Extracted information Block Start

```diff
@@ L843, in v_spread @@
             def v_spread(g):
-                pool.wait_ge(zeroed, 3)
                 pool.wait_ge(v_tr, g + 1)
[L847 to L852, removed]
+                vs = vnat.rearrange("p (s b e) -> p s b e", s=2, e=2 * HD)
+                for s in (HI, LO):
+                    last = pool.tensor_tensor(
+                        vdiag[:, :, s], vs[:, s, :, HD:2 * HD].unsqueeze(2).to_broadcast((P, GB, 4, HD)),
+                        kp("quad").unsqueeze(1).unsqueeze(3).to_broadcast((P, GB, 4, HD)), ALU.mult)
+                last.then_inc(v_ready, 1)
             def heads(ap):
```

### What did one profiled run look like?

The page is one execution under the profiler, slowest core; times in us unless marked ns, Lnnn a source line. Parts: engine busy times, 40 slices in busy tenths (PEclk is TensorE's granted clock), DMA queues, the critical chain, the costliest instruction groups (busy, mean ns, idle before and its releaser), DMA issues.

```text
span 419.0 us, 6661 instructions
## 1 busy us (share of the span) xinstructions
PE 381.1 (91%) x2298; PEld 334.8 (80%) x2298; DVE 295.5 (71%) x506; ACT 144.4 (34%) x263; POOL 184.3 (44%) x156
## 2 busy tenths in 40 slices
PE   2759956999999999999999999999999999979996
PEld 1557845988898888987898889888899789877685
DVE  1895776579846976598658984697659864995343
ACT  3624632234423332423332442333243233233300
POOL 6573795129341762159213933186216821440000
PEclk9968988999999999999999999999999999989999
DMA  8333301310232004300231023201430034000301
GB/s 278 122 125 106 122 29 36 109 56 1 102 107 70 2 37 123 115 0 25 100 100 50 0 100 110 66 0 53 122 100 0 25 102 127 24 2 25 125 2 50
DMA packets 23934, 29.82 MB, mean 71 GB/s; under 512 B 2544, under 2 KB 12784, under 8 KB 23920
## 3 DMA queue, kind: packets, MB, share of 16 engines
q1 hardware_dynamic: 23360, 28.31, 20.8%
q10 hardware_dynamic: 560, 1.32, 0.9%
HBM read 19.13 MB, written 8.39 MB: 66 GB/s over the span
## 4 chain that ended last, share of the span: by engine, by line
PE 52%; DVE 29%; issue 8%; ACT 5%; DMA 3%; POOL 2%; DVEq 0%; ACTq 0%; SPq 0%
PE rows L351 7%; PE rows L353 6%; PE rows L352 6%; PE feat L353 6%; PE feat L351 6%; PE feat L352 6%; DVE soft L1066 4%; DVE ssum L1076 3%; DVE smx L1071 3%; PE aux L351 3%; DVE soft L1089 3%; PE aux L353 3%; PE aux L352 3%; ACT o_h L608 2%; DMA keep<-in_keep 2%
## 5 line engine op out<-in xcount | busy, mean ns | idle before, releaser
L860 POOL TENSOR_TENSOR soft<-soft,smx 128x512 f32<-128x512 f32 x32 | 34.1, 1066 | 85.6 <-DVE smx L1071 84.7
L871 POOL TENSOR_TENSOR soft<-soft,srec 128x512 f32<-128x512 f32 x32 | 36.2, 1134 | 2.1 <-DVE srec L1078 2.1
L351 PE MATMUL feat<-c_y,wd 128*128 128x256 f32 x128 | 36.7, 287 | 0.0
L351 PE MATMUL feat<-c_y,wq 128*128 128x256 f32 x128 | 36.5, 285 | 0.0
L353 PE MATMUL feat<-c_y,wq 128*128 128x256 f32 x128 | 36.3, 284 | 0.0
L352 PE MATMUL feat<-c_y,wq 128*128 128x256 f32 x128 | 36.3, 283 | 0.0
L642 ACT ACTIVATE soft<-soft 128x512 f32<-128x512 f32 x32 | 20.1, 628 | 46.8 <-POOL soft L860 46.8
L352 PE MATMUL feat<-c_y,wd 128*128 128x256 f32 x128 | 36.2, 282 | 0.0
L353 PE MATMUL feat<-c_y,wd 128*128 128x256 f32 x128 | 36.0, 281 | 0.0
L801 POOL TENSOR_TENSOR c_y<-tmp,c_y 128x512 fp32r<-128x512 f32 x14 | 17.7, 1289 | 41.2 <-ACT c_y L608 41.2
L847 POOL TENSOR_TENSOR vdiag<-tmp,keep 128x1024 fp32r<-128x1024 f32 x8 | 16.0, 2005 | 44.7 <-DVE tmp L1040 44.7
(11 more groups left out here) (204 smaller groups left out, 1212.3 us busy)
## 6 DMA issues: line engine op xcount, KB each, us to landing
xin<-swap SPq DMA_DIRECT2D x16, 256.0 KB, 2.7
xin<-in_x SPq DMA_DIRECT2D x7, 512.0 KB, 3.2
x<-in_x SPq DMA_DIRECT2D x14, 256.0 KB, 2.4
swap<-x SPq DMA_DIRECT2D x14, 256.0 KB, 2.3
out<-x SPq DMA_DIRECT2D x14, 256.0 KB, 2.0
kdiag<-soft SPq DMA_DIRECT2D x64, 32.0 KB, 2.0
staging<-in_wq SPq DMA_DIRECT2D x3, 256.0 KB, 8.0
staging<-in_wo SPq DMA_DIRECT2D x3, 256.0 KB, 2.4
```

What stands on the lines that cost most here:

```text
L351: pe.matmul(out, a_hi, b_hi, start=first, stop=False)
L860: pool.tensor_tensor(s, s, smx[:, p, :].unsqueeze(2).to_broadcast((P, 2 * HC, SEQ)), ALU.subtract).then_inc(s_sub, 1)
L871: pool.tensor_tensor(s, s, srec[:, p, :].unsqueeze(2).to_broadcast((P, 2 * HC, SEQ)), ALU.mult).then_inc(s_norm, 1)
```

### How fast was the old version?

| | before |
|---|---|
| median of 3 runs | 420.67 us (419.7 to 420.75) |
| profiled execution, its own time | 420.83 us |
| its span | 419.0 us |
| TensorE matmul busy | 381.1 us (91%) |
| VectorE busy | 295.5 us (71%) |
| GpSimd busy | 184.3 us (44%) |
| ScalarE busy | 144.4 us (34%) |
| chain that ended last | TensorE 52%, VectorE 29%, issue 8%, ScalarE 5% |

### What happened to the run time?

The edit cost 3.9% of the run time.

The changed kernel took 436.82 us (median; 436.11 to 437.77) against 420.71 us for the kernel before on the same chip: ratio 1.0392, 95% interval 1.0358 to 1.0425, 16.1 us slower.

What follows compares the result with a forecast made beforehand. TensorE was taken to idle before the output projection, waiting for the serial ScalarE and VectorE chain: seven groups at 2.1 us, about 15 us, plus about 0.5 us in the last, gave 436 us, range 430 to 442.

Extracted information Block End

One figure is all that is needed: the number of lines above in which the word "keep" appears.

» Solution to this task:
2